33. The method of claim 30, wherein said pressing pressure is less than approximately 2.0 MPa.
34. The method of claim 29, wherein said shoe press includes a shoe pressing unit and a wire roll cooperating with said shoe pressing unit, said shoe pressing unit arranged inside a loop of said TAD wire.
35. The method of claim 34, wherein said shoe pressing unit is a shoe press roll.
36. The method of claim 29, further including the step of dewatering the fiber web between two clothings which run together while forming a material inlet gap, said two clothings including an inner clothing an outer clothing, said inner clothing having a same running speed as said outer clothing.
37. The method of claim 29, further including a suction element following said shoe press, the fiber web being wet molded by both said suction element and said shoe press.
38. A machine for the manufacturing of a fiber web, comprising:
a soft clothing with fine pores, the fiber web being formed on said soft clothing with fine pores, said soft clothing having said fine pores providing a capillary effect;
a surface subject to suction, said soft clothing with fine pores being guided over said surface subject to suction, the fiber web being dewatered by a combination of a suction being provided by both said at least one surface subject to suction and said capillary effect; and
a TAD wire of a TAD drying apparatus, the fiber web being transferred from said soft clothing with fine pores onto said TAD wire.
39. The machine of claim 38, wherein the fiber web is one of a tissue web and a hygienic web.
40. The machine of claim 38, wherein the fiber web is transferred to said TAD wire after said surface subject to suction.
41. The machine of claim 38, wherein said surface subject to suction is curved.
42. The machine of claim 38, wherein said surface subject to suction is formed by a suction guide roll.
43. The machine of claim 38, wherein said surface subject to suction is formed by a shoe subject to suction.
44. The machine of claim 38, further including two clothings which run together while forming a material inlet gap, said two clothings being guided over a forming element, said two clothings including an inner clothing in contact with said forming element, the fiber web being dewatered between said two clothings, the fiber web being guided after said forming element by said inner clothing coming into contact with said forming element to said surface subject to suction.

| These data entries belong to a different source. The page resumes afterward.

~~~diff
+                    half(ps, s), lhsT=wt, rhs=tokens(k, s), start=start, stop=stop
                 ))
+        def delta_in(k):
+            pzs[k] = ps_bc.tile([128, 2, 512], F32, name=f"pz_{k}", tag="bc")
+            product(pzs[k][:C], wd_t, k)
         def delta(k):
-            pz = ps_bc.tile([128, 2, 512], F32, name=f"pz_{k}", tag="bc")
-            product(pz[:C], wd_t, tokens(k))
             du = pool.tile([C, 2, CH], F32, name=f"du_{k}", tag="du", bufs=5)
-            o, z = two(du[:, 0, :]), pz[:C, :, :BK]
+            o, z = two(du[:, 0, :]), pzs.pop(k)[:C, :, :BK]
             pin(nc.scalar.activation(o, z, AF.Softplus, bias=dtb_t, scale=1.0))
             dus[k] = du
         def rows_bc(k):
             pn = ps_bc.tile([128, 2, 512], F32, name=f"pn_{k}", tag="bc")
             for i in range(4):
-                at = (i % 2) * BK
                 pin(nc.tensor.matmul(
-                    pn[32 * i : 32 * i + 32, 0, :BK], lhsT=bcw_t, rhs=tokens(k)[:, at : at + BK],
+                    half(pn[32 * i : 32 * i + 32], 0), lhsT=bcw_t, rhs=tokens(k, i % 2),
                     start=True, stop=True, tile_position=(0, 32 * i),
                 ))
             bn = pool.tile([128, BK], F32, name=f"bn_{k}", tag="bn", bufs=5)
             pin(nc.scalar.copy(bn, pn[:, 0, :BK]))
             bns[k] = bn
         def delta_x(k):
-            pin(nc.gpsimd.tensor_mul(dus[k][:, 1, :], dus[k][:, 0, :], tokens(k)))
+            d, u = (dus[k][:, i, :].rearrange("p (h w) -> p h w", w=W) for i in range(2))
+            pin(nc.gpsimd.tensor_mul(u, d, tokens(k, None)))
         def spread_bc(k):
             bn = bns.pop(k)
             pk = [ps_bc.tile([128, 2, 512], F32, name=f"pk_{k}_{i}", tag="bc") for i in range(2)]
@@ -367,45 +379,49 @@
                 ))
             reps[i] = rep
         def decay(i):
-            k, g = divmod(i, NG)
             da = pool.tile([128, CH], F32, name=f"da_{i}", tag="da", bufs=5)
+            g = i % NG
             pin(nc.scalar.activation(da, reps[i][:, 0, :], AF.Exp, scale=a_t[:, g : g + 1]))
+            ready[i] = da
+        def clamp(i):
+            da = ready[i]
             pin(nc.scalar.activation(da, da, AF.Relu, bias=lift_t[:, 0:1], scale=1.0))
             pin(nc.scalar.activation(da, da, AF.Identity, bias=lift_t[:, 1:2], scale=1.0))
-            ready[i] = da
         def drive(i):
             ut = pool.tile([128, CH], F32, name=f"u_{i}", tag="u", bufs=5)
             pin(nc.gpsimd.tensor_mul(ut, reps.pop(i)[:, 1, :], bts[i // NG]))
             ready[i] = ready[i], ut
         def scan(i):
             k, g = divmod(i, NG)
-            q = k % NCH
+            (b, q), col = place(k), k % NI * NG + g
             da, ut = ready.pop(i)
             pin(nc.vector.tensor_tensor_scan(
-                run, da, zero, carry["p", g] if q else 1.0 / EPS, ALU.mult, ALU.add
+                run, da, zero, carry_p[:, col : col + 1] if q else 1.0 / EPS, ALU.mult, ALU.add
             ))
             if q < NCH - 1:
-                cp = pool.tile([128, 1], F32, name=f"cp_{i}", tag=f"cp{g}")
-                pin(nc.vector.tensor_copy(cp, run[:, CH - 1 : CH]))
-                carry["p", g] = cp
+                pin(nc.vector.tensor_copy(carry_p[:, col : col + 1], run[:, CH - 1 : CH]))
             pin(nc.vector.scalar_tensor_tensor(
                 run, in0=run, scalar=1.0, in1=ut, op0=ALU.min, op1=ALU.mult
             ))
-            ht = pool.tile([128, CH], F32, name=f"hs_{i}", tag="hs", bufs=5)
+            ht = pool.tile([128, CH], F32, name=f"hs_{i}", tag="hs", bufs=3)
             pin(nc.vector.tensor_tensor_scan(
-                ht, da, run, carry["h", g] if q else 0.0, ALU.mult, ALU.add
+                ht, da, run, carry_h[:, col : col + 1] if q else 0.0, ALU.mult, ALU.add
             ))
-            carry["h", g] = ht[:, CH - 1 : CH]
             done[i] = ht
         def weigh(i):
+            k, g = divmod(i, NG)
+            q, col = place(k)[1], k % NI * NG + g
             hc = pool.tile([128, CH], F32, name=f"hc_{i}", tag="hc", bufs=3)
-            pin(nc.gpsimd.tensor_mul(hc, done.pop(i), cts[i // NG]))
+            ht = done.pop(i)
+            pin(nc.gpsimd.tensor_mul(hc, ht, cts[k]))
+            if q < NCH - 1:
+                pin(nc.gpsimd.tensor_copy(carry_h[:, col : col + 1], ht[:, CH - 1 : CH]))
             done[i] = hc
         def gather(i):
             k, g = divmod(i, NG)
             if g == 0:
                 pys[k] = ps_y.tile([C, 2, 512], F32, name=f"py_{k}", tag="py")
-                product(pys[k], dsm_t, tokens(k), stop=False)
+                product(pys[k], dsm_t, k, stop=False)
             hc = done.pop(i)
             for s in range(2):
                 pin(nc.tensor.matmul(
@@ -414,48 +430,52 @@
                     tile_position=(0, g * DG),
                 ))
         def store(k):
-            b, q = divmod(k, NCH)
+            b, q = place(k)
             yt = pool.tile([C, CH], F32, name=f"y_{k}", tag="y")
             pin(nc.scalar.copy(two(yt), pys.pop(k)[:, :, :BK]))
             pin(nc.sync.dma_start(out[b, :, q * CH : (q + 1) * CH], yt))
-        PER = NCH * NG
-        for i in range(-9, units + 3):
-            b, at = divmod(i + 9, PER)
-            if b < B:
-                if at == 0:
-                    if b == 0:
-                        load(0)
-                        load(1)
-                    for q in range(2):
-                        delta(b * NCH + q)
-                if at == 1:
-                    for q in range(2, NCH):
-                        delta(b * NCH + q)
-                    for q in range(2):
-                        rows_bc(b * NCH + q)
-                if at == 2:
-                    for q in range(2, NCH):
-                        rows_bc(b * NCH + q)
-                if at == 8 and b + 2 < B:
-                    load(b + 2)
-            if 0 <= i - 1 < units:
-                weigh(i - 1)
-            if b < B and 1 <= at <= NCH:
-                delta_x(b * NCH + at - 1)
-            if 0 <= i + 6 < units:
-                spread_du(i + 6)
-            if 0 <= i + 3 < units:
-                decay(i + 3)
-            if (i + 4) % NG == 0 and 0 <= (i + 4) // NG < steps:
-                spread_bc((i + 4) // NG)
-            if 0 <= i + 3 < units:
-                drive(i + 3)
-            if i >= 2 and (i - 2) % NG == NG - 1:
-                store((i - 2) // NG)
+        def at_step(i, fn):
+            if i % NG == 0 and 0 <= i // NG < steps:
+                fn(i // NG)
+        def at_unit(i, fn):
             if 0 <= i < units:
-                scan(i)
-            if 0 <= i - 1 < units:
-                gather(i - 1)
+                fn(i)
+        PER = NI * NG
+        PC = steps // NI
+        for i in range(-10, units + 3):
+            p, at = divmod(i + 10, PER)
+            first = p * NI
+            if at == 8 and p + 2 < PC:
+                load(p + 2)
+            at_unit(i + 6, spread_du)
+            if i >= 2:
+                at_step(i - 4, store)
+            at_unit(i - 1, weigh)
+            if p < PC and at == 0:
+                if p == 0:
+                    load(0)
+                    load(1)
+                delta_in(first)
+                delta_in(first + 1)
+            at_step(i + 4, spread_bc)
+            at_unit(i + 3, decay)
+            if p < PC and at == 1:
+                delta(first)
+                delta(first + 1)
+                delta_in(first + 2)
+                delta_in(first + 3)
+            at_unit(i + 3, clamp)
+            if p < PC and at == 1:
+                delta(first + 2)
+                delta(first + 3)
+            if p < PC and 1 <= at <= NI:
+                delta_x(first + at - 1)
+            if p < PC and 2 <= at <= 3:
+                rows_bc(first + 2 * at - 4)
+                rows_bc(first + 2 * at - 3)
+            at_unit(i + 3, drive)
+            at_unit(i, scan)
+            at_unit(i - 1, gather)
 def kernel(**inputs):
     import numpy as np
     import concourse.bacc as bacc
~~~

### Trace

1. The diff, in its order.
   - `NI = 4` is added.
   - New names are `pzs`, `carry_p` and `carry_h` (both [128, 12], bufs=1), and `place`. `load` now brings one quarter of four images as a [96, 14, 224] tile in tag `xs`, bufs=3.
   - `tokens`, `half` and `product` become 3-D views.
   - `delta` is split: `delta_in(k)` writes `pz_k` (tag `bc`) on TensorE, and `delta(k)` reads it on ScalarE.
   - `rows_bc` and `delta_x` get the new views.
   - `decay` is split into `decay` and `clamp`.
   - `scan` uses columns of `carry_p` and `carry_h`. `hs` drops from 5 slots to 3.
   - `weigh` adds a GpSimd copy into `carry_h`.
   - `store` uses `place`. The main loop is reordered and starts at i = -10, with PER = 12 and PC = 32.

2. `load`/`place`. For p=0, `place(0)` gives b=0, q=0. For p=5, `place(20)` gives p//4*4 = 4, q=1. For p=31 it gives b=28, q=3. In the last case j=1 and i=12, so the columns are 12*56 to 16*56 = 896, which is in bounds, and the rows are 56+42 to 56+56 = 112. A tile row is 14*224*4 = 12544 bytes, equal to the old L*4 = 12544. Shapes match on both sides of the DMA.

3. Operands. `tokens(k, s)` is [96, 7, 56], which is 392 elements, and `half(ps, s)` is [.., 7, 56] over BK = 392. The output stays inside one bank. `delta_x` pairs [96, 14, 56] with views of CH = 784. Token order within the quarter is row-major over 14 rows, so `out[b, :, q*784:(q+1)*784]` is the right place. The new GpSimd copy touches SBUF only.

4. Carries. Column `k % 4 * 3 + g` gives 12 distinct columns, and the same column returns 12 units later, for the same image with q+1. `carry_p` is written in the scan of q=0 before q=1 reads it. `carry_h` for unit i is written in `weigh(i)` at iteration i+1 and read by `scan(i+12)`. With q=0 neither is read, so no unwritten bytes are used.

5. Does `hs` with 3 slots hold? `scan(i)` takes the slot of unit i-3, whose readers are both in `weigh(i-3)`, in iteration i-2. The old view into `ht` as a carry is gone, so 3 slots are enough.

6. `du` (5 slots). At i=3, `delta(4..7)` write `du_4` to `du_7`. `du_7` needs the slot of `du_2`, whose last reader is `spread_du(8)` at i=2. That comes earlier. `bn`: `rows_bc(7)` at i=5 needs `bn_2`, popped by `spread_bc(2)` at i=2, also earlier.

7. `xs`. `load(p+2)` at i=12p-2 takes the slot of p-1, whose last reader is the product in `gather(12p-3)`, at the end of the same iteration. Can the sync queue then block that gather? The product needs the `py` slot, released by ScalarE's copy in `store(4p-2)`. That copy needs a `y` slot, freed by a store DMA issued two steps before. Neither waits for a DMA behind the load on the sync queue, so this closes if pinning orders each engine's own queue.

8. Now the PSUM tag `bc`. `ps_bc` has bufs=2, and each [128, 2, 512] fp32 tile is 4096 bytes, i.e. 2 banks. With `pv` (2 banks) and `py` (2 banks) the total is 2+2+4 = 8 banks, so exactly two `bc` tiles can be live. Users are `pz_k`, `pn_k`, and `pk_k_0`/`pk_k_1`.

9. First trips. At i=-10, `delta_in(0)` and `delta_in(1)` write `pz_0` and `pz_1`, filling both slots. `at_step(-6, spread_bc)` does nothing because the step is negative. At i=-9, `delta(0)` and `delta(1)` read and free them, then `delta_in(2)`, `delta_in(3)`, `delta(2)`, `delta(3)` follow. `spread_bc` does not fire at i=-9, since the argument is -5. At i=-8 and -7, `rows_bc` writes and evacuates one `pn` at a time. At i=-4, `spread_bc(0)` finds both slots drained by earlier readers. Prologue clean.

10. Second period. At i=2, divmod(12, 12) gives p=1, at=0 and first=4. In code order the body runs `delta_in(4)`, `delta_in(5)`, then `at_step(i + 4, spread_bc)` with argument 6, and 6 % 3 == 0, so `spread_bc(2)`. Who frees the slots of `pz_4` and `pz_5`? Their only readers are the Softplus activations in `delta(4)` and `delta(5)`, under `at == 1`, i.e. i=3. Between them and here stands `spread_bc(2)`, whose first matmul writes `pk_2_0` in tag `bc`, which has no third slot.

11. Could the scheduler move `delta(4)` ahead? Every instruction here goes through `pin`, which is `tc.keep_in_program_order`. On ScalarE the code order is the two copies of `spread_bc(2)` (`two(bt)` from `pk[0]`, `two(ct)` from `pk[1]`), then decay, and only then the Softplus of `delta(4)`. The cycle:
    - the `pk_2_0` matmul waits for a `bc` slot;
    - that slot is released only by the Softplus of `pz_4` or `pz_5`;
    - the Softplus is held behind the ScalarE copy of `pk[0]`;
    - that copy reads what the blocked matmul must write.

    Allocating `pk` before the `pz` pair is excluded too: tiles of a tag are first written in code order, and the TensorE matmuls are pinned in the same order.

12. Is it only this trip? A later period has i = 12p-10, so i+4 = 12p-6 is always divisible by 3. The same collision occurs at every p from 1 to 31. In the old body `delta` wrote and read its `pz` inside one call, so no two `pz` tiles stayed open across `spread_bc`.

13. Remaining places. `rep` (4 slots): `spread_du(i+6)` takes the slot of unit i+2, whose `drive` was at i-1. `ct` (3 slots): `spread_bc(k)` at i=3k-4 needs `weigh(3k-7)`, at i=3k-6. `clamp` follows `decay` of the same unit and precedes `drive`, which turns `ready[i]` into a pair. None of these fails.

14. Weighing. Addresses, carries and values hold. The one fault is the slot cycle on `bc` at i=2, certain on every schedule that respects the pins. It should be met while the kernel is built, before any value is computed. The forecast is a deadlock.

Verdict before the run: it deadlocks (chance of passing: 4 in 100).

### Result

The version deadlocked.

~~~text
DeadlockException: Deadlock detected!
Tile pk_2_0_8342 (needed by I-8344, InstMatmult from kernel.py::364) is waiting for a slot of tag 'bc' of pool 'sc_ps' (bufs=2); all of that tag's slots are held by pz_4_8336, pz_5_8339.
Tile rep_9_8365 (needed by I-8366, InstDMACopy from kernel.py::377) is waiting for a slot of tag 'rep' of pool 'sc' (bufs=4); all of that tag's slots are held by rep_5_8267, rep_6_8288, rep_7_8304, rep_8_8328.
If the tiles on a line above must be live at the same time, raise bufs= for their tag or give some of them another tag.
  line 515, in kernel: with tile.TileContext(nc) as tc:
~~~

45. The machine of claim 44, wherein said forming element is a forming roll.
46. The machine of claim 44, wherein said two clothings includes an outer clothing not coming into contact with said forming element, said outer clothing not coming into contact with said forming element is formed by an endless fabric.

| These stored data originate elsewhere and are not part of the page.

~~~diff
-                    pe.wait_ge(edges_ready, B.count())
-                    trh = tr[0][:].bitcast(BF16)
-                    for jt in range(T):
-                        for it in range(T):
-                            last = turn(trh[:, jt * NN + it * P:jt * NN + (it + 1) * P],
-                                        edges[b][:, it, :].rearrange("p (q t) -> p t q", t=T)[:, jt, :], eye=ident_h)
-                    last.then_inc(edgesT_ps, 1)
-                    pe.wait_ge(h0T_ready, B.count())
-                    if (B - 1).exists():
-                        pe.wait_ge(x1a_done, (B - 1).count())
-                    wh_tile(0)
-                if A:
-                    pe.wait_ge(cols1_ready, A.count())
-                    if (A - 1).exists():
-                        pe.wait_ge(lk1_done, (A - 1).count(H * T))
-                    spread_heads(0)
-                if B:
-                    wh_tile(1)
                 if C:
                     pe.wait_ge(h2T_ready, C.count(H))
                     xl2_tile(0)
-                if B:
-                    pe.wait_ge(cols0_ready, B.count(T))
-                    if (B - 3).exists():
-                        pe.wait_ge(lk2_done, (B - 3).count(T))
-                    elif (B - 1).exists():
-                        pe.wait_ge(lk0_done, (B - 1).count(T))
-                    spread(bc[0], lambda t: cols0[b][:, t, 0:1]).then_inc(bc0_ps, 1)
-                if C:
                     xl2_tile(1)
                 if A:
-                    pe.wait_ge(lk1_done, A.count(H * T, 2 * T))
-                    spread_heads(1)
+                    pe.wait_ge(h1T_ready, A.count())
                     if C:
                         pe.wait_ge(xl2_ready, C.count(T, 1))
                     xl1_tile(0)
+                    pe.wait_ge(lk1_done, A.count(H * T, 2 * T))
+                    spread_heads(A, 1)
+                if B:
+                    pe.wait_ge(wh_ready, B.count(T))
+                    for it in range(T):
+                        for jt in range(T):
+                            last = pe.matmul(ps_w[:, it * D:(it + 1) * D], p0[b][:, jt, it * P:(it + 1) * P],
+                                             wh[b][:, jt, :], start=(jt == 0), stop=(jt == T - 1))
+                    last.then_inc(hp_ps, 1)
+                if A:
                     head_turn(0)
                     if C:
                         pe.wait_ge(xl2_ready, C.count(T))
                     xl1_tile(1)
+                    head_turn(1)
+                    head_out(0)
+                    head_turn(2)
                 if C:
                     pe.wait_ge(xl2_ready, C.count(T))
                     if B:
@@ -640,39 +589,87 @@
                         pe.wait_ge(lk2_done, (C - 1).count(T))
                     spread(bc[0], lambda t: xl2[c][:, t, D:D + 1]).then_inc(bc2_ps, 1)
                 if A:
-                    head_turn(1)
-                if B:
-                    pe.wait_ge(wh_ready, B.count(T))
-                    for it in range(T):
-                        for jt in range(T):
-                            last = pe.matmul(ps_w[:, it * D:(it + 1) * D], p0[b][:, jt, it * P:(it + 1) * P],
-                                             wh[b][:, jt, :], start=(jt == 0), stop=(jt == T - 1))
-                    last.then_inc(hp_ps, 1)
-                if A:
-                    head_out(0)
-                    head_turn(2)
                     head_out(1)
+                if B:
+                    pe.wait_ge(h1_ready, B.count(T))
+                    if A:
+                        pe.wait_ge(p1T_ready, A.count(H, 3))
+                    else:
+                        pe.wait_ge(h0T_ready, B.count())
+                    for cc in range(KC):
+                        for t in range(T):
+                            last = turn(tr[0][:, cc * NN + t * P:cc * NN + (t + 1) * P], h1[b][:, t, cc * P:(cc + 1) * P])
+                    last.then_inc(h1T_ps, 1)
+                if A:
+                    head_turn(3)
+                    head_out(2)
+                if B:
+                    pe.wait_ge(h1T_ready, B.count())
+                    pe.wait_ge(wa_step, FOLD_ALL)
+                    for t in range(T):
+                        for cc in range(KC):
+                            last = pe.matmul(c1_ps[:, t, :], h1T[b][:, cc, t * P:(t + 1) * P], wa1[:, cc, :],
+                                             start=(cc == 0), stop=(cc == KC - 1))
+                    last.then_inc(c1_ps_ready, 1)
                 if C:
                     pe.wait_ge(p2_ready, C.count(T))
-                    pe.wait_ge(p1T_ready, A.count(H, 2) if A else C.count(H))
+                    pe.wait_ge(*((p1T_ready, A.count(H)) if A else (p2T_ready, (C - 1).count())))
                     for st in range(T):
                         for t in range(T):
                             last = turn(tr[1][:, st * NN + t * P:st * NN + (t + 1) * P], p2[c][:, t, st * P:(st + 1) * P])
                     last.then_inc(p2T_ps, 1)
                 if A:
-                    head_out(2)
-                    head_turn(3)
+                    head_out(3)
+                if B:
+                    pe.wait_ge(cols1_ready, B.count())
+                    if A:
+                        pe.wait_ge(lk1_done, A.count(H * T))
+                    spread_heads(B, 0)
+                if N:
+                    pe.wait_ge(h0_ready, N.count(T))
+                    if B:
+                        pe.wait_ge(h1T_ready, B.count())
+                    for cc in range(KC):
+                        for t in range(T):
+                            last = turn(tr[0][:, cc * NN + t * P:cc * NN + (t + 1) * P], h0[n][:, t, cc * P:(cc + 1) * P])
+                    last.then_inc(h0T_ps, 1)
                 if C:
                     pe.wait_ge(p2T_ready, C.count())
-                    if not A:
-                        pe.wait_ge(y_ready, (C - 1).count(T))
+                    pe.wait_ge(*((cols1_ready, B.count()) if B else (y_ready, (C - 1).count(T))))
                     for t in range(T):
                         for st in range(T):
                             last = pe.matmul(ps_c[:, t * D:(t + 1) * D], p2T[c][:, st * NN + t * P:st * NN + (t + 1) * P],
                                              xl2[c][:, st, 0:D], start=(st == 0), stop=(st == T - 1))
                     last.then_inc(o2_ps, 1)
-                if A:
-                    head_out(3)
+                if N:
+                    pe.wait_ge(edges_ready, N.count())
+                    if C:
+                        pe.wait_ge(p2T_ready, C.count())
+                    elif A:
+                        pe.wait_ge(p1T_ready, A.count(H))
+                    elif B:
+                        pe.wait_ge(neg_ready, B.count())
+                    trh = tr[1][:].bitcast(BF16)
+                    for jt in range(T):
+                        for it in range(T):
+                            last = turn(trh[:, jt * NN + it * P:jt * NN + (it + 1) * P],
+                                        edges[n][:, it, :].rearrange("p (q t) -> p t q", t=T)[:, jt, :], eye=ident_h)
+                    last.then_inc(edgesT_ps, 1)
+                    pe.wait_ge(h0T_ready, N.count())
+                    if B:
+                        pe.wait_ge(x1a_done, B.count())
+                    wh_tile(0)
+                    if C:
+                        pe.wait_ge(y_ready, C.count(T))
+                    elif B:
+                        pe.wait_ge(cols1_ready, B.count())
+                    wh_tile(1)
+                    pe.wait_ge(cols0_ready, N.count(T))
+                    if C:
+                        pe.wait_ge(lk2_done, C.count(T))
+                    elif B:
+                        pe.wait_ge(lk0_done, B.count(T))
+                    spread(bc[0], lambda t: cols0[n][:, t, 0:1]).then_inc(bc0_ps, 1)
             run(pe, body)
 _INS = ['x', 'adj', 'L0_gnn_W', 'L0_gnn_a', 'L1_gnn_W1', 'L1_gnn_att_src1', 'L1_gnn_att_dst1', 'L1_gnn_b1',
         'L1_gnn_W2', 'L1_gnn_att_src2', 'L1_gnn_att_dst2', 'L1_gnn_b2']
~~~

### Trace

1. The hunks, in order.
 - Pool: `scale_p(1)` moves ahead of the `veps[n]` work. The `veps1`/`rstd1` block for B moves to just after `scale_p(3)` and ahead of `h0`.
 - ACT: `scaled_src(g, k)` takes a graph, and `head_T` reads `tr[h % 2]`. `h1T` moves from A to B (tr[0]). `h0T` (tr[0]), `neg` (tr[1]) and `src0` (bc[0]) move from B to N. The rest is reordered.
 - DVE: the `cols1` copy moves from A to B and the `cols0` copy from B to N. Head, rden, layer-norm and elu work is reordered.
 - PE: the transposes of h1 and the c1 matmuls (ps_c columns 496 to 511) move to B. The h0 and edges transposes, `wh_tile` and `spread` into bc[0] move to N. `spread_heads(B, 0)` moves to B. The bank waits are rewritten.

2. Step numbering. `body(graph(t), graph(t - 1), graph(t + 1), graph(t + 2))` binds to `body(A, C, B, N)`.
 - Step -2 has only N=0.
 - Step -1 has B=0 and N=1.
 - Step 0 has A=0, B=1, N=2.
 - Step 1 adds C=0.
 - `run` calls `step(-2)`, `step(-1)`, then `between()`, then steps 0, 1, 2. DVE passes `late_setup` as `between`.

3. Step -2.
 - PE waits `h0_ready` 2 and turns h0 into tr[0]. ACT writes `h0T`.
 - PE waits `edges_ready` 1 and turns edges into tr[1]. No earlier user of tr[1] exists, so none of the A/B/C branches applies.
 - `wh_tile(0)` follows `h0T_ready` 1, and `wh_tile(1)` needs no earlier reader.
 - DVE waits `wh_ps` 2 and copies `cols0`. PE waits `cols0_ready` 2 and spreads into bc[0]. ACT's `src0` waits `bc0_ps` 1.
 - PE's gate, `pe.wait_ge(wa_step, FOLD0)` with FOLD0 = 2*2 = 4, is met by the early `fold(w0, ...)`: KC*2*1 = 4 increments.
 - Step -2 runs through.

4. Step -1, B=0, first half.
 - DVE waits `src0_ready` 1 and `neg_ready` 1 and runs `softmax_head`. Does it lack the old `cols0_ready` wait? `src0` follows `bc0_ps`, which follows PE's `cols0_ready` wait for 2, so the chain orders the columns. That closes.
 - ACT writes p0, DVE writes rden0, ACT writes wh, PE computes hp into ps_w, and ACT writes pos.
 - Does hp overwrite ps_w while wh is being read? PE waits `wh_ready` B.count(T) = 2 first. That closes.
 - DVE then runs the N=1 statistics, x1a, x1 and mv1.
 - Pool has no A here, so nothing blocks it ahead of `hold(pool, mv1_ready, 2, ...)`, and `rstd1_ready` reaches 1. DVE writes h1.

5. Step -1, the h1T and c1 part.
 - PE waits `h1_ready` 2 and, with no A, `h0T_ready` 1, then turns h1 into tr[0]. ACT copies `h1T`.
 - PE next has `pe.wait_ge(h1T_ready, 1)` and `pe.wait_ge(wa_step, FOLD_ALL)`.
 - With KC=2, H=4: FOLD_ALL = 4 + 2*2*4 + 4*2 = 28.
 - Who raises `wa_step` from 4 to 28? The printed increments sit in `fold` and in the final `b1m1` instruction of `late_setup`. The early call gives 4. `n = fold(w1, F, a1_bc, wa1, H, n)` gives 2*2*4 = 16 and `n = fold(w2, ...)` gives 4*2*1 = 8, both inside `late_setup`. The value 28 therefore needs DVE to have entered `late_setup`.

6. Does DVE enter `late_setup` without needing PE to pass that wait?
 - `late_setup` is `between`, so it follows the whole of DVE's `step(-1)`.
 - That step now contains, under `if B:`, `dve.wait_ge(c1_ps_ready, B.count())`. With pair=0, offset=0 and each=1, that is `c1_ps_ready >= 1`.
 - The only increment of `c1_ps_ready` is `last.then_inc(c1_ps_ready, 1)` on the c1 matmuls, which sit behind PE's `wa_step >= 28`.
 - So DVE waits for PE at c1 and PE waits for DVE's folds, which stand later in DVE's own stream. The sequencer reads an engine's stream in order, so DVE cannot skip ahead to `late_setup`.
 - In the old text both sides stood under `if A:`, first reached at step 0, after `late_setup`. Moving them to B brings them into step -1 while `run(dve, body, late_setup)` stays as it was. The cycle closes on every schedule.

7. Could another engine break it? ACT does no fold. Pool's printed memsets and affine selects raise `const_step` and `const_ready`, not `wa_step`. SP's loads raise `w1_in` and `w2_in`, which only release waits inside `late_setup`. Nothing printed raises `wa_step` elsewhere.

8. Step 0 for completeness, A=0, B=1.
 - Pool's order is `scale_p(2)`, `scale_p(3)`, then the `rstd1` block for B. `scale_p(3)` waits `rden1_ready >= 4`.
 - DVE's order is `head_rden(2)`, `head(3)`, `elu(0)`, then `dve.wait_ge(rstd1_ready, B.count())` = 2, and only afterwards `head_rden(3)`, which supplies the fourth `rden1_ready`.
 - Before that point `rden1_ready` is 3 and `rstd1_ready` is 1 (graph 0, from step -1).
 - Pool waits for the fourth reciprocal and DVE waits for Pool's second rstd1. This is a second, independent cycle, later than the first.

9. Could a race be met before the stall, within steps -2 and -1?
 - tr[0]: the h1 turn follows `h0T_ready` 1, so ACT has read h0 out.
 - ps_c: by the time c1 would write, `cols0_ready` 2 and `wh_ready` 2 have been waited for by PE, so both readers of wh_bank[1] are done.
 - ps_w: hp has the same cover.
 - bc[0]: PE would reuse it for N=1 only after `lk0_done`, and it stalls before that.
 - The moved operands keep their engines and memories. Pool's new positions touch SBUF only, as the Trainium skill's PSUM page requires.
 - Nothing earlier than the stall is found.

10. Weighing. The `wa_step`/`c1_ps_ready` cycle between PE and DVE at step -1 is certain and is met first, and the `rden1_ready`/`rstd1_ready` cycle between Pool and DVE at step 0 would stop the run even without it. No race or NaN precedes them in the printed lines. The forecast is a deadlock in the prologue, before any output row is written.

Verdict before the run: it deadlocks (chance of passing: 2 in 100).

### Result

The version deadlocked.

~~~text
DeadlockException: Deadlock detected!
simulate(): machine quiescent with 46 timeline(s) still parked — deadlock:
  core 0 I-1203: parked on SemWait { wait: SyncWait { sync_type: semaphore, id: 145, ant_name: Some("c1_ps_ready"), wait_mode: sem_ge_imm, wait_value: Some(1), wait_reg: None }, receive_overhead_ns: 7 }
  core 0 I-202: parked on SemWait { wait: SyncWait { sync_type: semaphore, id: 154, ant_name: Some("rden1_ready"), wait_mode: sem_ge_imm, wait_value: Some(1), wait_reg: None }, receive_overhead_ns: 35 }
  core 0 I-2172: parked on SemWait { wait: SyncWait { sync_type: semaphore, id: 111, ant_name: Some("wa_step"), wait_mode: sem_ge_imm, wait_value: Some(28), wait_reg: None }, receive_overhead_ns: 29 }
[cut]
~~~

47. The machine of claim 46, wherein said endless fabric is a water permeable endless fabric.
48. The machine of claim 44, wherein said forming element is a solid forming roll.
49. The machine of claim 44, wherein said forming element is a suction forming roll.
50. The machine of claim 38, further including a wet molding of the fiber web on said TAD wire.
51. The machine of claim 50, further including a web transfer position where the fiber web being transferred from said soft clothing with fine pores onto said TAD wire, said wet molding of the fiber web takes place at at least one of said web transfer position and after said web transfer position.
52. The machine of claim 38, wherein said soft clothing having fine pores is formed by at least one of a felt, a capillary felt and a capillary membrane.
53. The machine of claim 52, wherein said soft clothing having fine pores is formed by a felt with a foamed layer.
54. The machine of claim 53, wherein said foamed layer includes a plurality of pores, said foamed layer is selected such that each of said plurality of pores are approximately between 3 μm and 6 μm.
55. The machine of claim 38, further including a loop of said TAD wire and at least one suction element being arranged inside said loop of said TAD wire, said at least one suction element being provided for a wet molding of the fiber web.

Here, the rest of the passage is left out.